Potrzebowaliśmy siebie nawzajem aby tworzyć jak najlepsze piosenki, o czym mówi Jerzy Skrzypczyk pod koniec filmu. Rozmawialiśmy o powrocie Krzysztofa w czasie występu zespołu w Chicago. "Konflikt i inne głupoty na nasz temat to niezmordowana działalność wielowdowy, (jak też, między innymi wielokrotne próby zablokowania tego materiału). Łącznie z groźbami pod adresem ludzi, którzy udostępnili materiały archiwalne i trwającym 3 lata procesem, który oczywiście przegrała. Nie chciałem o tym mówić, bo to już teraz nie ma znaczenia, zastanawia mnie tylko skąd u tej osoby tyle nienawiści do Krzysztofa...Z szacunkiem...Seweryn Krajewski
@@fundacjaim.sewerynakrajews2026 Dziękuję za wyjaśnienie. Nie wiem kogo ma Pan na myśli pod określeniem "wielowdowy" i skąd jak Pan to określa ta nienawiść o niej.Pozdrawiam.
@@fundacjaim.sewerynakrajews2026 Bardzo przeżywałem wasze rozejście, oczywiście - teraz już nieważne powody, ale czułem, że to nie służy nikomu, zwłaszcza Klenczonowi. Razem tworzyliście potencjał w jakimś postępie geometrycznym, tak jak The Beatles: poszczególni muzycy wspaniali, wspólnie - genialni. Podobnie było z wami: kolektyw nie był zwykłą sumą potencjałów i możliwości, był sumą zwielokrotnioną. Po rozstaniu to się zwichrowało, z oczywistą szkodą dla KK. Szkoda, że on tego nie rozumiał, sam był bardziej wspomnieniem wspaniałych czasów z Czerwonych Gitar niż aktywnym, twórczym, inspirującym muzykiem. Szkoda. Pozdrawiam serdecznie, panie Sewerynie, dziękuję za ogrom radości i wzruszeń. Niemal wszystkie wasze piosenki leżą niezdarnie na gryfie mojej gitary. Dziękuję!

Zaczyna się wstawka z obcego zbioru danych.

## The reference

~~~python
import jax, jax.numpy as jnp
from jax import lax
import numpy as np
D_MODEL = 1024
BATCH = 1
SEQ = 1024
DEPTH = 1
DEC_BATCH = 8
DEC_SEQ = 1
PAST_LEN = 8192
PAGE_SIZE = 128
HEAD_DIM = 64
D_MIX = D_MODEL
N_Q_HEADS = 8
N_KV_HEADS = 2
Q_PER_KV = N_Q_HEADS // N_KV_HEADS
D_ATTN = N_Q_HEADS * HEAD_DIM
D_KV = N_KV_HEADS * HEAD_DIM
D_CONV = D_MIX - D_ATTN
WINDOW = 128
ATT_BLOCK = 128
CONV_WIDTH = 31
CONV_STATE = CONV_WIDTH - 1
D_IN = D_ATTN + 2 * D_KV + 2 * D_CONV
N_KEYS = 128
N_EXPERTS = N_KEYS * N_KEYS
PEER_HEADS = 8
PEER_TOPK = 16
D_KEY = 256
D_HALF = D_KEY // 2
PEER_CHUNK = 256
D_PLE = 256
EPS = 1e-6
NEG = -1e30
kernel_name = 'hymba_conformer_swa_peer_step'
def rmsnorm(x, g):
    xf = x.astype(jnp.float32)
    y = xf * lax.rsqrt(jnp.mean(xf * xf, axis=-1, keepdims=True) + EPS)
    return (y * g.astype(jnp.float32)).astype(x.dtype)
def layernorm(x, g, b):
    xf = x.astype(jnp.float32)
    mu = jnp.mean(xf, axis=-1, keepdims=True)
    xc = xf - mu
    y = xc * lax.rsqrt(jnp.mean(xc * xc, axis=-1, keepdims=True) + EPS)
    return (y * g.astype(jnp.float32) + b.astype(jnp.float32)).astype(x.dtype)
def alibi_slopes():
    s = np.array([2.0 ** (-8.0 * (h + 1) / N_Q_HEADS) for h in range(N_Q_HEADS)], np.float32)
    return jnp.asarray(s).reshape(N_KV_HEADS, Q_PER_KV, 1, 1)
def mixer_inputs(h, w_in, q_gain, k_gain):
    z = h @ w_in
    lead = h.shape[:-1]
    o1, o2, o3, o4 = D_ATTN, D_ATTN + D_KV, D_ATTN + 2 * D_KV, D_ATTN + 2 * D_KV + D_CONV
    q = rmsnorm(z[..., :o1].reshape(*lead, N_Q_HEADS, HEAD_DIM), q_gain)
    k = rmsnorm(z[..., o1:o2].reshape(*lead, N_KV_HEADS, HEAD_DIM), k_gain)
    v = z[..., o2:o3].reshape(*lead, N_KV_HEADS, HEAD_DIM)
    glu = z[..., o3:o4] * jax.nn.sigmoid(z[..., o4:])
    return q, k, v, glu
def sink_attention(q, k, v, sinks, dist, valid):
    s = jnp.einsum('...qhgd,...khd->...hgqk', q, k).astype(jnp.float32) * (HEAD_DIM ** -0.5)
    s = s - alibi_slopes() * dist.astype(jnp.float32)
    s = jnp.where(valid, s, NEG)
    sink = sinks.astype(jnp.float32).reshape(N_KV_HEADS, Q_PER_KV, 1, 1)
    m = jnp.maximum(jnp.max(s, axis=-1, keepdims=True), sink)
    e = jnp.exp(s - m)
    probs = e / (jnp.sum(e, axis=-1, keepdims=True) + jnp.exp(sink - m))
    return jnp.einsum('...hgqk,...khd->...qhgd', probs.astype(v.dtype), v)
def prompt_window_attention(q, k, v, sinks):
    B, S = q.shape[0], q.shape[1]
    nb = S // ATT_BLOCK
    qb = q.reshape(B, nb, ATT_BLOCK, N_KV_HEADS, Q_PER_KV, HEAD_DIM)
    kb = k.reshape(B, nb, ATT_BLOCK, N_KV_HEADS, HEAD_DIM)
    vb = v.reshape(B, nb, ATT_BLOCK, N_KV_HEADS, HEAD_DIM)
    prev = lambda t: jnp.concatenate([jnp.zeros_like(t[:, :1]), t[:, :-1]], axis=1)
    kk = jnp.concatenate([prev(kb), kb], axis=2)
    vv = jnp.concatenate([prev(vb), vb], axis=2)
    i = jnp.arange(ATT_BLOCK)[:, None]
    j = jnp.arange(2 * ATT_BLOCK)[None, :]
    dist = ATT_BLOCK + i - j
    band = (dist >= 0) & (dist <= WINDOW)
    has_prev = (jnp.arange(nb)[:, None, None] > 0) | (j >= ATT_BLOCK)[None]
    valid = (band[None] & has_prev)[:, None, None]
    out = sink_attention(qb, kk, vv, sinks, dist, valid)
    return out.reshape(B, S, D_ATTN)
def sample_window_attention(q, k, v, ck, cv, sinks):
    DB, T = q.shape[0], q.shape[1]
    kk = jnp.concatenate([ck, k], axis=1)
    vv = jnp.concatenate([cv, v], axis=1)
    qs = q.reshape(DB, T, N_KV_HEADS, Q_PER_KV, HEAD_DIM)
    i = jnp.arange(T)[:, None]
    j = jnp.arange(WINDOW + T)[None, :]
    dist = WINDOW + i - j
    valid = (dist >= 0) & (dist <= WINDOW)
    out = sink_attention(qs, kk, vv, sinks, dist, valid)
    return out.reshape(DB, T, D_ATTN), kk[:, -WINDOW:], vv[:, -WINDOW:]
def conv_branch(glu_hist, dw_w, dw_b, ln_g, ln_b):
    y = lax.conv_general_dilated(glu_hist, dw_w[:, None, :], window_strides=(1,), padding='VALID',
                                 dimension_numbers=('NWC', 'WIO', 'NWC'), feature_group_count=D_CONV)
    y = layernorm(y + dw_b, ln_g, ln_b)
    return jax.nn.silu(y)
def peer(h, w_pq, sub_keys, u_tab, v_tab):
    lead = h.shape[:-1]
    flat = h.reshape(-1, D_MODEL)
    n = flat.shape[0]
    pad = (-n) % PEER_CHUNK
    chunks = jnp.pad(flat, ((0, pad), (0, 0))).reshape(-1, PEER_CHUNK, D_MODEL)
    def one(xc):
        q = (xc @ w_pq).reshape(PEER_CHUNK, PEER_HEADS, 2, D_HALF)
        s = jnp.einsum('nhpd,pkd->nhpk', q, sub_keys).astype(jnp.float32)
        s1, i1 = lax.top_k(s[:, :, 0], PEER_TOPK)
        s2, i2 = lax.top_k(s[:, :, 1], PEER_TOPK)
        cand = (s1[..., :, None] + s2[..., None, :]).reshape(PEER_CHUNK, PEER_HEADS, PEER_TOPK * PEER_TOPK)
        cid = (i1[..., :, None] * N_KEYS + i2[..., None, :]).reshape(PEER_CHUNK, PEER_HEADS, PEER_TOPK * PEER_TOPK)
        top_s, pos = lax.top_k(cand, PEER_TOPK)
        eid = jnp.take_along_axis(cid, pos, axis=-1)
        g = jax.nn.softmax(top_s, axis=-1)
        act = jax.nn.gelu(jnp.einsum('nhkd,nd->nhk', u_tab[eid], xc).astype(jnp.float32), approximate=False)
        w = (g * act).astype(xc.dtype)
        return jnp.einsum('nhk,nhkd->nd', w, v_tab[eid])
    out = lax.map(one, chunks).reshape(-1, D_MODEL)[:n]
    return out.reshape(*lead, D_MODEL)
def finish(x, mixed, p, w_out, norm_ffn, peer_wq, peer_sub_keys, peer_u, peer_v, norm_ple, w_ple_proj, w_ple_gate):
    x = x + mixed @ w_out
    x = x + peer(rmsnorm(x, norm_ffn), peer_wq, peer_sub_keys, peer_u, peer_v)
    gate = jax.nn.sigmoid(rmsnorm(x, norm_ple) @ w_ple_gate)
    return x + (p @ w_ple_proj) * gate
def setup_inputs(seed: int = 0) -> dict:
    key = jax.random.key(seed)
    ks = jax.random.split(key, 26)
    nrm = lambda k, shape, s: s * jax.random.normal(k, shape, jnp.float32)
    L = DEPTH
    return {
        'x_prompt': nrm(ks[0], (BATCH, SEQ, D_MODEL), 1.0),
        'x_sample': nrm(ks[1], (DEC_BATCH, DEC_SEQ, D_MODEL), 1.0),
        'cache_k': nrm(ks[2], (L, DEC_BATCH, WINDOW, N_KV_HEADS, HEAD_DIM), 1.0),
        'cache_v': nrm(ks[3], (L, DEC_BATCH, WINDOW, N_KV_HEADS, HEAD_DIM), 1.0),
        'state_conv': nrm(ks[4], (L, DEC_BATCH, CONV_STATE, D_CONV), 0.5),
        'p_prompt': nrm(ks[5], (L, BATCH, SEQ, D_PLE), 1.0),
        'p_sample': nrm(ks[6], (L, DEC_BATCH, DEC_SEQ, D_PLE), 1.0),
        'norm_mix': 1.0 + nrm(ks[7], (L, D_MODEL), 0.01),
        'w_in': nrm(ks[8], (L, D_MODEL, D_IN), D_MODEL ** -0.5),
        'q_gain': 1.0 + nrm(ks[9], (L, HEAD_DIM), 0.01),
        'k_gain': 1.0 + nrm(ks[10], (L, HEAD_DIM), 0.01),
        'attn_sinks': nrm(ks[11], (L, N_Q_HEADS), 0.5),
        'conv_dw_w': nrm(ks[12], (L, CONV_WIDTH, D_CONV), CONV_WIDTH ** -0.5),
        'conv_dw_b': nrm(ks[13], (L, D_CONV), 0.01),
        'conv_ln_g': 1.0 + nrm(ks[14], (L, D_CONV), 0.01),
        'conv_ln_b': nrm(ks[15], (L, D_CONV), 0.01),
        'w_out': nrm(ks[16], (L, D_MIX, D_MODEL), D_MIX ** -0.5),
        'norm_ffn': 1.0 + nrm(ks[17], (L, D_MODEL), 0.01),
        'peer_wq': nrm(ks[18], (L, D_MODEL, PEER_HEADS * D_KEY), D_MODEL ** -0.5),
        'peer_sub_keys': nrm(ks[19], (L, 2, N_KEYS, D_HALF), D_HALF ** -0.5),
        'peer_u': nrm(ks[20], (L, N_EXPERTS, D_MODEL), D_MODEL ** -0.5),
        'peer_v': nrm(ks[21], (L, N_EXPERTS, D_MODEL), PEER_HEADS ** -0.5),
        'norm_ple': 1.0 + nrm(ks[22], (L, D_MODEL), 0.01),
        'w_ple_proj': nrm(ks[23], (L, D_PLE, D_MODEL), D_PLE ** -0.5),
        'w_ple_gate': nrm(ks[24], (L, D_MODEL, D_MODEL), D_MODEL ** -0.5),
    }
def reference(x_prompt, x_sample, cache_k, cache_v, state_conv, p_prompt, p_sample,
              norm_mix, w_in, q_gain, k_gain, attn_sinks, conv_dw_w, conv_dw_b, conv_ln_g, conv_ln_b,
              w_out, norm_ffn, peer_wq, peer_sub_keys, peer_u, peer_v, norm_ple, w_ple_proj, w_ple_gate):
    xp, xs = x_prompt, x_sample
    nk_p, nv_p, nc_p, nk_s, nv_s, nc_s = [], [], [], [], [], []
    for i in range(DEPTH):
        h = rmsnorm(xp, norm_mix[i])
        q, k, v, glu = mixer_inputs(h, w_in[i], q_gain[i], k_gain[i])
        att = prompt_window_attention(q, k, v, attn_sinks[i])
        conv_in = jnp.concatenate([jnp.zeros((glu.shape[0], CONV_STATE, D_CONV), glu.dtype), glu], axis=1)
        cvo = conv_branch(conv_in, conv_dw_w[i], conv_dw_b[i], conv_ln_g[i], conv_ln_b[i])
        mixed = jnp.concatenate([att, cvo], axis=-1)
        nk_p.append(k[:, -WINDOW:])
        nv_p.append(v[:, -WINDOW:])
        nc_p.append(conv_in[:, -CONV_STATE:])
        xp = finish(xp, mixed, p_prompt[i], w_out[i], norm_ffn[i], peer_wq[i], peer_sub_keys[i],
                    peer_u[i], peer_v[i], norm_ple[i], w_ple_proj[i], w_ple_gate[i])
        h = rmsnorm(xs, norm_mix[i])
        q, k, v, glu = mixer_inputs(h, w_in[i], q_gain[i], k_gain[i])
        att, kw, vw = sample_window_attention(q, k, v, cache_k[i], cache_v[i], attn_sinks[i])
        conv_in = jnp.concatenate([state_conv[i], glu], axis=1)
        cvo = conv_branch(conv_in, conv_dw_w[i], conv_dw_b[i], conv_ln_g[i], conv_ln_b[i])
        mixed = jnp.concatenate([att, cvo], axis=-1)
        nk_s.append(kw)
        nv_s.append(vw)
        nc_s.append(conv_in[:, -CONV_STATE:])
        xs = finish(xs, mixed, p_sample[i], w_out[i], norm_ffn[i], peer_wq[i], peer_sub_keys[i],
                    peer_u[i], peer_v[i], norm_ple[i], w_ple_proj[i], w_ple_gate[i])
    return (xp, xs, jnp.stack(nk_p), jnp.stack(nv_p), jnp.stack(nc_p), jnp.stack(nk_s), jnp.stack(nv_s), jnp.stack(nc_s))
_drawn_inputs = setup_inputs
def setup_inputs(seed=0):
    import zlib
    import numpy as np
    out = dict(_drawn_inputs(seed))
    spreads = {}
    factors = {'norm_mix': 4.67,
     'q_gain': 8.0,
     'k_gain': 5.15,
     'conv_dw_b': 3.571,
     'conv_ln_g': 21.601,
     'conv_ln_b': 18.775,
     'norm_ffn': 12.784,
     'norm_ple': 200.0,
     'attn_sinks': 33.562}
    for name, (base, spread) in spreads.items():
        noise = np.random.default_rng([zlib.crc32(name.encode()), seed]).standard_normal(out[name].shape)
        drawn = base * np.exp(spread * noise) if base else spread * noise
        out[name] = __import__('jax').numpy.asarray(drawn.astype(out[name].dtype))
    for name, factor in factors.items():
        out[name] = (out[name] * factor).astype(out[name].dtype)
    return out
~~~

@@NOTOCO45 wielowdowa , to chyba zona KK, po smierci Krzysztofa byla wielokrotnie zamezna,,,,,,
Nie jeden porządny człowiek, źle skończył przez brak wyobraźni i egoizm kobiety. Przykłady można mnożyć. Jednym z nich był Krzysztof Klenczon. Fan na zawsze.
Krzysztof Klenczon byl patriota w przeciwienstwie do zony, ktora nie grzeszy intelektem i nie znala prawdziwych uczuc meza. Z wypowiedzi znajomych i rodziny wynika, ze tam bylo ogromne parcie na kase i popularnosc. Oprocz Krzysztofa nikt nie czul tesknoty za krajem. Tu bylby soba, tworzyl i rozwijal sie. I zdobylby majatek i rzesze fanow. Dziwi mnie, ze zona i corka kalecza polski jezyk. I nie maja osiagniec. Cz-G byly moim idolem. Bardziej lubilam haryzme K.K. I i Jego milosc do kraju. Tak duze indywidualnosci nie mogly pracowac razem. I w Trzech Koronach Krzysztof pokazal jeszcze wiekszy talent. Szkoda, ze nie mogl dalej tworzyc. Zycie potrafi zabierac wartosciowych ludzi. Uklony dla siostry K.K. Kobieta z klasa i ogromnym intelekcie. Brawa dla Sweweryna za szczerosc i piekne wspomnienia. Film swietnie zgrany i wzbudza emocje.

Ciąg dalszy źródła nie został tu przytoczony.